Following a six-month trial expansion, seen as crunch-time for
the vaccine, the company will increase its annual output from 8
million doses to 20 million.
If two further rounds of clinical trials prove successful,
production of a human bird flu vaccine will be greatly accelerated,
Beijing Sinovac Biotech Co announced on Tuesday
Following a six-month trial expansion, seen as crunch-time for
the vaccine, the company will increase its annual output from 8
million doses to 20 million.

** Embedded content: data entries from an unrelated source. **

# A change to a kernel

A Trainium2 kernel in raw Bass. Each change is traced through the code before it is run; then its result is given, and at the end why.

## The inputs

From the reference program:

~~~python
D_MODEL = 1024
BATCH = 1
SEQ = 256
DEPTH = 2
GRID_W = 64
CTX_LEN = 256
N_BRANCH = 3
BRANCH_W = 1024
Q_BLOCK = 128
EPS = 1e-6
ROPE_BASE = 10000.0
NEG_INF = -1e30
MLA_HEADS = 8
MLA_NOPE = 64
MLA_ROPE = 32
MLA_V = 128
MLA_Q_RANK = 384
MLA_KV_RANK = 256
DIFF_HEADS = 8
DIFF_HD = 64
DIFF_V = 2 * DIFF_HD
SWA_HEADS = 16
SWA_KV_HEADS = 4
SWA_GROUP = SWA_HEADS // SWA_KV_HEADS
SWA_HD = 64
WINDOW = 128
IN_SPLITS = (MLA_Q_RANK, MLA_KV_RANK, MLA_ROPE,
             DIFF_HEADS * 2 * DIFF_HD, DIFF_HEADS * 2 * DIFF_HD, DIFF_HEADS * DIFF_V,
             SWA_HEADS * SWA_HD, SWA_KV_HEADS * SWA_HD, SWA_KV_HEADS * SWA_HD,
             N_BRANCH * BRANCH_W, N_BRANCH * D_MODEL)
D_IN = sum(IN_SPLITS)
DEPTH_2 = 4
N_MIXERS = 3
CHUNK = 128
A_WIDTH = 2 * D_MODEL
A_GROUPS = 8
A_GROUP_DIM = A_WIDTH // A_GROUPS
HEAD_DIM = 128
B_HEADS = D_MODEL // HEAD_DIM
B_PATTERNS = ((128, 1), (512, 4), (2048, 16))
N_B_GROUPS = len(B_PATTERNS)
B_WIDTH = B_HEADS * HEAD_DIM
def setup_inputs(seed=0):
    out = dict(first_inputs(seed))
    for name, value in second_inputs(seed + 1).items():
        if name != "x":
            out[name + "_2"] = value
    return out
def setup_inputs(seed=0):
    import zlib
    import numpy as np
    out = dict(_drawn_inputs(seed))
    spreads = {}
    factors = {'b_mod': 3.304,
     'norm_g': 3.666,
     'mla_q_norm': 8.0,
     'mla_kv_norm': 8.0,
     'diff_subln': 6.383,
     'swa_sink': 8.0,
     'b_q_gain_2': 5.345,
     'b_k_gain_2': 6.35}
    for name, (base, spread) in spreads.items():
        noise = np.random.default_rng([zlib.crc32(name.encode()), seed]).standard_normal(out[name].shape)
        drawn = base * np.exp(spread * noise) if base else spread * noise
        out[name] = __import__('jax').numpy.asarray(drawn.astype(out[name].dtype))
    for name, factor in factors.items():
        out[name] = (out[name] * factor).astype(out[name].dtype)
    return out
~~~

The human bird flu vaccine was
developed jointly with China's Ministry of Science and Technology,
and China Disease Control and Prevention Center.
Preliminary clinical tests have shown that the vaccine is safe
and effective for human use, researchers said.
"These results indicate that we should expand our production
capabilities to prepare for mass vaccine production against a
possible bird flu pandemic," the company's spokesman said.
Results from the first round of trials, which ended in June,
showed no adverse effects in the 120 test subjects.
In China, a vaccine is allowed to enter the market after
completing three phases of clinical trials.
Bird flu remains essentially an animal disease, but experts fear
the H5N1 virus could mutate into a form that could be contracted
from person to person.
Worldwide, about a dozen companies are conducting clinical
trials on bird flu vaccines.
According to the World Health Organization, the H5N1 virus has
proven difficult to predict, and as drug companies move forward
with their pandemic vaccine development, they may be gambling on
which strain is most likely to mutate into the virus' dreaded
form.
The virus has killed 14 people in China since 2003 among 21
sufferers. The latest case involved a 62-year-old man in Xinjiang
Uygur Autonomous Region, who died on July 12.